Wenqian Li bio photo

Wenqian Li

Statistic student

Email Github

Subscribe


Recommended Blogs

Wrong data type can be a serious headache sometimes. It is something easy to overlook until some bugs jump into your sight. Here I will summarise several ways to avoid this type of mistakes.

  1. numeric type changes to character. Sometimes, there are weird data mingled in your numeric data, such as “-“, or “1 not”. Sometimes, it can be obvious, sometimes not. as.numeric solves most of them. It may cause warnings, so you may want to wrap with suppresswarnings(as.numeric()).

    You can avoid it beforehand when reading data in. In read.csv, you can use colClasses argument to specify. It actually can reduce your loading time. The possible values are “NA”(default), “NULL”(skipped), “logical”, “integer”, “numeric”, “complex”, “character”, “raw”, “factor”, “Date”, or “POSIXct”. For missing value, na.strings argument can be specified. It can be a vector of strings. Blank fields are automatically considered to be missing no matter it is specified or not.

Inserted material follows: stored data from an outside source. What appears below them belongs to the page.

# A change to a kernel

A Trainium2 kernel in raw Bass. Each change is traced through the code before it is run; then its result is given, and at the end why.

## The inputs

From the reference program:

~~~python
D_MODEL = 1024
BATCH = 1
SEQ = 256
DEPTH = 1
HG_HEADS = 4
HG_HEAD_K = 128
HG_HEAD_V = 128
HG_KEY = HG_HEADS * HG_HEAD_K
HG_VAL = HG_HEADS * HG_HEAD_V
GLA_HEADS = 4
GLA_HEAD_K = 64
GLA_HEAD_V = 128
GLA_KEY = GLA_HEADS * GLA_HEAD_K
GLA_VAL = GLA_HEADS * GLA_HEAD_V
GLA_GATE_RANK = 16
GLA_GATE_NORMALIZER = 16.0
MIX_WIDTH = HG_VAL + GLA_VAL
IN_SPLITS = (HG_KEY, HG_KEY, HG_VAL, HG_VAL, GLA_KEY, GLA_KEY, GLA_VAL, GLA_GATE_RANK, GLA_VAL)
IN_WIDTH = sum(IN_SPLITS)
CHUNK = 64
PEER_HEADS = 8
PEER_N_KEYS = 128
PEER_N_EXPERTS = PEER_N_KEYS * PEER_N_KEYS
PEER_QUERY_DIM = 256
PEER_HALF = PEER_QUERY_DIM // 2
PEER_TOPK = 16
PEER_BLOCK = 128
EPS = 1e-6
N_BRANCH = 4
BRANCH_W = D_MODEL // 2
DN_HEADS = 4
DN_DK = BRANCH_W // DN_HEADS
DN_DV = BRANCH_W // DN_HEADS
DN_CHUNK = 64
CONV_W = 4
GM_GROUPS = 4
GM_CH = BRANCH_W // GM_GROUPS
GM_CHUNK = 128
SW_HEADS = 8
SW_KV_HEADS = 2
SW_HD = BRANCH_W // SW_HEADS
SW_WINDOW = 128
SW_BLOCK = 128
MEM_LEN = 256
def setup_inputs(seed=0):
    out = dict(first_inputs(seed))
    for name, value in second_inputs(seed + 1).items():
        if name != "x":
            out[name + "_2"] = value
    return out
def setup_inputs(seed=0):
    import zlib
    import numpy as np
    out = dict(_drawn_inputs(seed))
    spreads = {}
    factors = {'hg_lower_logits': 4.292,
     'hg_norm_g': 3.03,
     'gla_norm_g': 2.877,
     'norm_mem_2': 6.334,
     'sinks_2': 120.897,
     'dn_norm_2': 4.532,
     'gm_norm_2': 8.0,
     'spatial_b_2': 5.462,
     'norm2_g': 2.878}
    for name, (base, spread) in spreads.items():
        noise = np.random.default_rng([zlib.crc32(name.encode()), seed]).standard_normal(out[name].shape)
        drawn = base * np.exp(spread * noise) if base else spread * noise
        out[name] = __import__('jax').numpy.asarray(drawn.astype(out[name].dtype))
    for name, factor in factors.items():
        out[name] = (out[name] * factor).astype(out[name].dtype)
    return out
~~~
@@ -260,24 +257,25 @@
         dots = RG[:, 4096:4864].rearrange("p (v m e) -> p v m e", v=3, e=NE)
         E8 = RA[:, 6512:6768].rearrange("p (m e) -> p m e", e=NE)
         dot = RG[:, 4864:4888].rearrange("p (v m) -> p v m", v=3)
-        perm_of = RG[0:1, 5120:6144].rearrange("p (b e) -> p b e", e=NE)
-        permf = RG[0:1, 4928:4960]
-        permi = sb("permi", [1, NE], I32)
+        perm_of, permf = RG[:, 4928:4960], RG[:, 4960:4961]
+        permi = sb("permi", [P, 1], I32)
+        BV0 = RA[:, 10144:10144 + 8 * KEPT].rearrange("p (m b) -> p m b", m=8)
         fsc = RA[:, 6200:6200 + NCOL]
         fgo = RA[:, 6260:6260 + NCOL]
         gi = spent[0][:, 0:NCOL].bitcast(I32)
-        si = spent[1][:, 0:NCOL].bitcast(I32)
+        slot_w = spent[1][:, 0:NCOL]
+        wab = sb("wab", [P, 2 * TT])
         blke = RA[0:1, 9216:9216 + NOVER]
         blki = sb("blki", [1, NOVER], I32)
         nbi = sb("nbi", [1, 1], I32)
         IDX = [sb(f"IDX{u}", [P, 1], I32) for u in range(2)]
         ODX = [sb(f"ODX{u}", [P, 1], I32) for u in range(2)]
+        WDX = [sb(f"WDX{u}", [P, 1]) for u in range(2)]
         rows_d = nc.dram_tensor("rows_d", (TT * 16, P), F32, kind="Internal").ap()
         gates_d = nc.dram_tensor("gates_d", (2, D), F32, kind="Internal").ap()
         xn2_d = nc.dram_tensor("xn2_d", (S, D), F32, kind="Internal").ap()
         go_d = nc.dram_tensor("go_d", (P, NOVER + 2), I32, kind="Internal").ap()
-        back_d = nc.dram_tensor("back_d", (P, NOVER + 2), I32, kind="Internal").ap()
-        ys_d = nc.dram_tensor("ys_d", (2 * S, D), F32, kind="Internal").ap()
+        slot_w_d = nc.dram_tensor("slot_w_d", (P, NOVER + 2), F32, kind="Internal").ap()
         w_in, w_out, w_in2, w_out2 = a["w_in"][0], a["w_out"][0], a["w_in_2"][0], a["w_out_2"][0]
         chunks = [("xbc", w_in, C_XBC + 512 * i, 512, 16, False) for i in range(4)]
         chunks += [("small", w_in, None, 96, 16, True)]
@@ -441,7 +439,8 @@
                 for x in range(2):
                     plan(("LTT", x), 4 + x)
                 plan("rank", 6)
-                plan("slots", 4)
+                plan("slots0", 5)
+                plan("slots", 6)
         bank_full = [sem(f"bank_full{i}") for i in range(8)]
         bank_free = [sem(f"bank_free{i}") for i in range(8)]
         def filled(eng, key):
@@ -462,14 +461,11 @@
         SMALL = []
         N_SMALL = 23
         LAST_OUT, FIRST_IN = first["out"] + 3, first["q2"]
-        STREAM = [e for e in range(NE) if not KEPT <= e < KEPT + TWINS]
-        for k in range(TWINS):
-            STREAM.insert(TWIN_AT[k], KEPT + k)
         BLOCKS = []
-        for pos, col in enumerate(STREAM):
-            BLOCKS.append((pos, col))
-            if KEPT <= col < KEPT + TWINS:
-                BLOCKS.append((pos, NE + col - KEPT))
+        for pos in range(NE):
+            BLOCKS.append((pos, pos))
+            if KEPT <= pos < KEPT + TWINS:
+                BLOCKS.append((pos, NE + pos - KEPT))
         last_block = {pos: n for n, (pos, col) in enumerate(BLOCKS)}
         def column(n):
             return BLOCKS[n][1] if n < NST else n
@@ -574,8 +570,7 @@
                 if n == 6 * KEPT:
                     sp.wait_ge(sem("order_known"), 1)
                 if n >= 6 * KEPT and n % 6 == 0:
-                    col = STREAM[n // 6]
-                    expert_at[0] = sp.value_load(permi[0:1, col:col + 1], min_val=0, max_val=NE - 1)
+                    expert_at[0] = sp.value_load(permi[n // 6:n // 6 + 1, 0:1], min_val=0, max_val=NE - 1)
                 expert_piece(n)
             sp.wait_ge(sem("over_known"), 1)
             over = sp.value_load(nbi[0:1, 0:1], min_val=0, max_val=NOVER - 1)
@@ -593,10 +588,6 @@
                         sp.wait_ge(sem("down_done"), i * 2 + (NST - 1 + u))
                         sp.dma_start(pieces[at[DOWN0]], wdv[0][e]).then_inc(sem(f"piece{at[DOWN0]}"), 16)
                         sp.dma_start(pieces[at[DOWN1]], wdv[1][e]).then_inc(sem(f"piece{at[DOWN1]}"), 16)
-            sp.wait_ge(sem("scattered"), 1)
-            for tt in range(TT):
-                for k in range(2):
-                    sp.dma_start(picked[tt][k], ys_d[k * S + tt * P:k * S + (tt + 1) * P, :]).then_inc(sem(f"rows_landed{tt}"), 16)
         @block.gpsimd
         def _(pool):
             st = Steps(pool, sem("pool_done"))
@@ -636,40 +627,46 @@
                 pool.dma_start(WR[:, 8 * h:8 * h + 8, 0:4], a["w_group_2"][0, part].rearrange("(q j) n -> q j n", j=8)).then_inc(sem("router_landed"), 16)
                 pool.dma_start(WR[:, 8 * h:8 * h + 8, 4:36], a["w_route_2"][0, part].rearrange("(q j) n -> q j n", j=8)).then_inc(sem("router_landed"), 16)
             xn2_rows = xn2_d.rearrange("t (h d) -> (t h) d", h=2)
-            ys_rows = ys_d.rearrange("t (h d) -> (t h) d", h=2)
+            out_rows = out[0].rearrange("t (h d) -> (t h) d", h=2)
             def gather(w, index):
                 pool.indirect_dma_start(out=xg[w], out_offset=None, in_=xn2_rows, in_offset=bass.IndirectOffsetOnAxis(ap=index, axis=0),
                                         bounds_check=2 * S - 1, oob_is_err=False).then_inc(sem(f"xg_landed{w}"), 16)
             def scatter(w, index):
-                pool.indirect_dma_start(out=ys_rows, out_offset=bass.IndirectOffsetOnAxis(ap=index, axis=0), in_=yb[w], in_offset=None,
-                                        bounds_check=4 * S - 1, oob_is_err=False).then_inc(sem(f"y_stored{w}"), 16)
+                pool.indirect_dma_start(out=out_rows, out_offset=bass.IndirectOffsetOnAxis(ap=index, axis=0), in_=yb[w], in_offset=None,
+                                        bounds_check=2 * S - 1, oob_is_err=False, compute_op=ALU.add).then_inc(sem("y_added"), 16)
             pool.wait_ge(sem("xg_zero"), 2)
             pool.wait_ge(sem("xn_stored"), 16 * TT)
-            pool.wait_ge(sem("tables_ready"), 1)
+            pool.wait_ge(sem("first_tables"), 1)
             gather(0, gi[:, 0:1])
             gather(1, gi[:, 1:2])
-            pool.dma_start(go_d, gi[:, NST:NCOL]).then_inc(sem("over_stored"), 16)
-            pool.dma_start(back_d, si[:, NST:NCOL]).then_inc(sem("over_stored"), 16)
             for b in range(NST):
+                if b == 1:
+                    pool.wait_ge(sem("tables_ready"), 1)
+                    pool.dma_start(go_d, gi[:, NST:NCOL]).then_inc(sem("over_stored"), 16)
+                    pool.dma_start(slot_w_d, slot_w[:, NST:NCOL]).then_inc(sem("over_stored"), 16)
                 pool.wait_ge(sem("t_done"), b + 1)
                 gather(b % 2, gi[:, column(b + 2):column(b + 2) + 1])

    In read_excel, col_types can be specified. “NULL” means guessing all columns. A vector is used to speficy each column. The possible values can be “skip”, “guess”, “logical”, “numeric”, “data”, “text” or “list”. For missing values, na argument can be specified. By default, it is “”.

  2. character changes to factor type. This sometimes can cause serious headache. Pre-specify the type when readding data is a good habit. In read.csv, the characters are converted to factor by default. If conversion is not desired, set stringAsFactors as FALSE, or set colClasses specifically.

    In read_excel, characters will stay as characters.

    One difference I noticed of factor vs character is when converting to vector. For example, char1 is a character column. char2 = factor(char1). Then c(char1) will give a list of characters, whereas c(char2) will give a list of numbers.

    unique(char1) will give the unique strings in char1, levels(char2) will give the same thing. c(unique(char1)) is equal to c(levels(char2)), but distinct to c(unique(char2)).